What is needed: In the listing below, find the line containing "- ScalarE: the" and the line containing "2. Does PSUM". Repeat exactly those two lines and every line between them.
[Excerpted records Boundary: Start]
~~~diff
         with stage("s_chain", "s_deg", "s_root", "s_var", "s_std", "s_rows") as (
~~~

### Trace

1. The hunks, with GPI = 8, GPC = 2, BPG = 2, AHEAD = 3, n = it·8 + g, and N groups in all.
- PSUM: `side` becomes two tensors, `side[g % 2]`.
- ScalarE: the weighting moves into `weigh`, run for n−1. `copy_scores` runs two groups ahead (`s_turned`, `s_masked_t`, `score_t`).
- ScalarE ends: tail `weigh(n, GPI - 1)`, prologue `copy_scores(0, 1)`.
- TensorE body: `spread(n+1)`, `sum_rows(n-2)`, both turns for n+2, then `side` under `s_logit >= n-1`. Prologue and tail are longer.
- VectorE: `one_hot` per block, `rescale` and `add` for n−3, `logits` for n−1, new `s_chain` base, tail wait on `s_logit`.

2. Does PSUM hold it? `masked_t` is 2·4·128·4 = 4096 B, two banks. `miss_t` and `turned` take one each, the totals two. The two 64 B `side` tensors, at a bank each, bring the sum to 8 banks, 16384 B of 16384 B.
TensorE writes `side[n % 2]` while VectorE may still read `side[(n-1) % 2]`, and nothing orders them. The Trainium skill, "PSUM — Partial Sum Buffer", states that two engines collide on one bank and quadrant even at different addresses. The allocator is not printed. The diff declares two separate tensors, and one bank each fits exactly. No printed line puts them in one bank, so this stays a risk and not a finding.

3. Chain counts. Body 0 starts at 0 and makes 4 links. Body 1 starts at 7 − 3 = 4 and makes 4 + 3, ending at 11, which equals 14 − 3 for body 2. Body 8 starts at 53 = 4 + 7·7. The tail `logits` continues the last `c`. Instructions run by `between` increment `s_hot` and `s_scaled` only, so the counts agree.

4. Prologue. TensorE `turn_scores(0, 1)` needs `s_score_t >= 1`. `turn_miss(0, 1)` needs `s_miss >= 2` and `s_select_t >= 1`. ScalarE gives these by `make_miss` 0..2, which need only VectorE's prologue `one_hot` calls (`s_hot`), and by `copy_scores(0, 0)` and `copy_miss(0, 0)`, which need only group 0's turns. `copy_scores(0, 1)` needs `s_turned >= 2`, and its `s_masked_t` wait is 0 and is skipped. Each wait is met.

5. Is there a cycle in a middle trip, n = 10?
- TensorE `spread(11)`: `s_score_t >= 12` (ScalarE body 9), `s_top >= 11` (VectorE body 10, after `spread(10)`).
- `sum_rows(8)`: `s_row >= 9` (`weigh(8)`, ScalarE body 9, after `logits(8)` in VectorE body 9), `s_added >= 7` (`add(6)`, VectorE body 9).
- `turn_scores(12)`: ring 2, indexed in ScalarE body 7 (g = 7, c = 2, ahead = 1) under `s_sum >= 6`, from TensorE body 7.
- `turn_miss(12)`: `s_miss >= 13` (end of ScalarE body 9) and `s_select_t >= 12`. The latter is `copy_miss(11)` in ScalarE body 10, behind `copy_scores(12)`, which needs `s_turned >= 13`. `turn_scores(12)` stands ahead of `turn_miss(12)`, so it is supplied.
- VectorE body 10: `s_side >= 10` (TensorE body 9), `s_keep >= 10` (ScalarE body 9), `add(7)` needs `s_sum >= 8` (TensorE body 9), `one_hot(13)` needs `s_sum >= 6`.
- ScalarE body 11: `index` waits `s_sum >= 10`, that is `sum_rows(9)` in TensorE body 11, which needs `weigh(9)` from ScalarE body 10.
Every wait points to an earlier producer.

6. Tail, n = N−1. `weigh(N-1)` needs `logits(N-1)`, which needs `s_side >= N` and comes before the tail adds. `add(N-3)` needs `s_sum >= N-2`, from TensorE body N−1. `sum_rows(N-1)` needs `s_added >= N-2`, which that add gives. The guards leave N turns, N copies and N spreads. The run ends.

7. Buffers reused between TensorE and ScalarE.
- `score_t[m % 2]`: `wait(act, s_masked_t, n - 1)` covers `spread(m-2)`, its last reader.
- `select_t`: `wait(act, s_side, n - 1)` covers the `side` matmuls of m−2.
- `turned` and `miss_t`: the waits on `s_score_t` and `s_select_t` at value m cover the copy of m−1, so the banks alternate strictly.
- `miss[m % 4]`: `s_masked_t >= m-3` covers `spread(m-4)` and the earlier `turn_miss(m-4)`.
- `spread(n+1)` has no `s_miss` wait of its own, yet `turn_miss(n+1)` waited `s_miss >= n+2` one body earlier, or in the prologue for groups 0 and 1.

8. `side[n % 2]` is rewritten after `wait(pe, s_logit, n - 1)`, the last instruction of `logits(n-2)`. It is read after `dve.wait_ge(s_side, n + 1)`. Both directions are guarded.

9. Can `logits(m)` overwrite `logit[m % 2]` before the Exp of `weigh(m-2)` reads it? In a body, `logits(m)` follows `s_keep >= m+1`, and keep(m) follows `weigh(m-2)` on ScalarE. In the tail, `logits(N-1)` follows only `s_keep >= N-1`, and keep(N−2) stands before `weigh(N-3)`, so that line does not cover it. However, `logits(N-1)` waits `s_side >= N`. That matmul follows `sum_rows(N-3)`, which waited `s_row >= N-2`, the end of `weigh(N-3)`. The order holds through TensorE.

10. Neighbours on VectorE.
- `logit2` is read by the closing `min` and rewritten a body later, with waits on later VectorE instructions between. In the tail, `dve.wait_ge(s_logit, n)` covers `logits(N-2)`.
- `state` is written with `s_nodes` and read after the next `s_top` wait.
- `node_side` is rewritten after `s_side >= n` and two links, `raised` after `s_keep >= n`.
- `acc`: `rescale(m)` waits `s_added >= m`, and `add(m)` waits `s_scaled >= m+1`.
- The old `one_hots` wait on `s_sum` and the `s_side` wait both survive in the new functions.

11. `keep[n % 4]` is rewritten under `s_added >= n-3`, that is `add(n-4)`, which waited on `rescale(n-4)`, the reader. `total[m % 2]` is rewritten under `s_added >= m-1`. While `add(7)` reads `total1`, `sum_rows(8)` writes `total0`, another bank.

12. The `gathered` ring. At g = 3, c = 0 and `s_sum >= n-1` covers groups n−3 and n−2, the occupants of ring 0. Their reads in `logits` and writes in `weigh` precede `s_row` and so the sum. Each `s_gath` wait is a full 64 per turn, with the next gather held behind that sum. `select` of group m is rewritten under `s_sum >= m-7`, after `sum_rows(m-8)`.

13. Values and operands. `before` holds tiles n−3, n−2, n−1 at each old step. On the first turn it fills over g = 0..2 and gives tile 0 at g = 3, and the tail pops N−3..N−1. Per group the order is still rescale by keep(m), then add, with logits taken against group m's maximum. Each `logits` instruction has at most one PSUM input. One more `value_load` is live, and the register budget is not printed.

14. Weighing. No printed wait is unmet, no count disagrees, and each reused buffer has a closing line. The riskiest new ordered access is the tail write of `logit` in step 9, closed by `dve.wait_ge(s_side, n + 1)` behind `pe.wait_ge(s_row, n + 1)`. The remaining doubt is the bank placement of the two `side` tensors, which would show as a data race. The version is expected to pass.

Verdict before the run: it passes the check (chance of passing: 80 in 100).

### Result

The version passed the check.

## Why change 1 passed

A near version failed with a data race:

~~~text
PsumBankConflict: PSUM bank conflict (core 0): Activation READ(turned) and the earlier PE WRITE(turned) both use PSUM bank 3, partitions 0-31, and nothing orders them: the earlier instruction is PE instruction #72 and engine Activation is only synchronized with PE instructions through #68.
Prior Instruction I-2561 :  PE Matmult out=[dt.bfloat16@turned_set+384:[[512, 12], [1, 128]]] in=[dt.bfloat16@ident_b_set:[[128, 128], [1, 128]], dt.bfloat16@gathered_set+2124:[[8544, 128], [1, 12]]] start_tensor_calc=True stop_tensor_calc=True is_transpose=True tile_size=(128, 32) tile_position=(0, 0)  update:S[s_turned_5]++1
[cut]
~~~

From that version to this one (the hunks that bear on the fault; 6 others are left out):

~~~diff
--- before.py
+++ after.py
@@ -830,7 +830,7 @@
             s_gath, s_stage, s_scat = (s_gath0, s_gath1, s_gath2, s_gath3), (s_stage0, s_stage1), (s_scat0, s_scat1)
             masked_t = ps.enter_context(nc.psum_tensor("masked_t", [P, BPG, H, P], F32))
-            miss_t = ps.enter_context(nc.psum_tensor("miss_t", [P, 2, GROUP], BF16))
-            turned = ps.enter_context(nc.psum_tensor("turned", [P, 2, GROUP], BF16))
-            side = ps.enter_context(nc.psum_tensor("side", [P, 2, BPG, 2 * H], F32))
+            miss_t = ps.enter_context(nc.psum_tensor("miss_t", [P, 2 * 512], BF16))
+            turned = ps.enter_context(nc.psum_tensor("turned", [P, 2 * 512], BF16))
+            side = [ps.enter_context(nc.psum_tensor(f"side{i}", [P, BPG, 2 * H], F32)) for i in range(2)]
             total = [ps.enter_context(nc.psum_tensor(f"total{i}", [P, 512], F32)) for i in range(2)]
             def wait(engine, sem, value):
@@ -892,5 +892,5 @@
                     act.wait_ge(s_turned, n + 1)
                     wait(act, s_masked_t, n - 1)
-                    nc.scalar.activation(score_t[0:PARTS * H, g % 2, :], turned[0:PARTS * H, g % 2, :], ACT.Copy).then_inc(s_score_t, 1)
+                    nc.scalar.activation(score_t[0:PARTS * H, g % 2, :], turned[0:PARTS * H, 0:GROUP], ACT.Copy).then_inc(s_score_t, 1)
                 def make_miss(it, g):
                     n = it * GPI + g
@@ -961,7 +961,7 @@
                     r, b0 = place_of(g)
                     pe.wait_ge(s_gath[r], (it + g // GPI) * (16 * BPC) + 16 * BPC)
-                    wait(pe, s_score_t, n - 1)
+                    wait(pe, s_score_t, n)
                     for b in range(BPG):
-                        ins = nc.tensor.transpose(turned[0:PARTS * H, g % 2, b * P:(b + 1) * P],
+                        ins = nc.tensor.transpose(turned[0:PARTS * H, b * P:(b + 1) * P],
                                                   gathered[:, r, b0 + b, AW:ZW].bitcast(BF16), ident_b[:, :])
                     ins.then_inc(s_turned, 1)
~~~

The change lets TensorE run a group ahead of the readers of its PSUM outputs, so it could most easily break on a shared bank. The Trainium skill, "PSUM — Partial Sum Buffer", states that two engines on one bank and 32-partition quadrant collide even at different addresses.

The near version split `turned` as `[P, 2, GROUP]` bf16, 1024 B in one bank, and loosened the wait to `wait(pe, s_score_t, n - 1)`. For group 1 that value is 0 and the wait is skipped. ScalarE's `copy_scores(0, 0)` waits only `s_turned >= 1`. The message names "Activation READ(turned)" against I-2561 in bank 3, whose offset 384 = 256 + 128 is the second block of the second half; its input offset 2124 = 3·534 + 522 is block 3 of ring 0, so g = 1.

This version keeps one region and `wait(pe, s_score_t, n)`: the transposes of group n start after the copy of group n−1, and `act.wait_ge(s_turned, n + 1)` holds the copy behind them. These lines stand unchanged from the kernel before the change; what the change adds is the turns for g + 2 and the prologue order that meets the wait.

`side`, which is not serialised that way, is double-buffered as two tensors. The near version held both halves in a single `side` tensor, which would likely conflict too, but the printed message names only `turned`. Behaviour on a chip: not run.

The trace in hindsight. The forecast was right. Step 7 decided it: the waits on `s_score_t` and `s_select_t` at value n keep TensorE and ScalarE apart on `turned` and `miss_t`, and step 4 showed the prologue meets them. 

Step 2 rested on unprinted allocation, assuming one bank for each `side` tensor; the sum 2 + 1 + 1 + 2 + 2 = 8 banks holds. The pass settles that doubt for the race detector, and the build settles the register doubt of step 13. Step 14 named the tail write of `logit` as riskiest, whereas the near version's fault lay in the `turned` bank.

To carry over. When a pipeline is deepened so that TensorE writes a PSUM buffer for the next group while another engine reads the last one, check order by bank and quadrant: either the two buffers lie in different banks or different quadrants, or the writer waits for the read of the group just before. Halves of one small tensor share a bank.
[Excerpted records Boundary: End]
Completed task:
- ScalarE: the weighting moves into `weigh`, run for n−1. `copy_scores` runs two groups ahead (`s_turned`, `s_masked_t`, `score_t`).
- ScalarE ends: tail `weigh(n, GPI - 1)`, prologue `copy_scores(0, 1)`.
- TensorE body: `spread(n+1)`, `sum_rows(n-2)`, both turns for n+2, then `side` under `s_logit >= n-1`. Prologue and tail are longer.
- VectorE: `one_hot` per block, `rescale` and `add` for n−3, `logits` for n−1, new `s_chain` base, tail wait on `s_logit`.

2. Does PSUM hold it? `masked_t` is 2·4·128·4 = 4096 B, two banks. `miss_t` and `turned` take one each, the totals two. The two 64 B `side` tensors, at a bank each, bring the sum to 8 banks, 16384 B of 16384 B.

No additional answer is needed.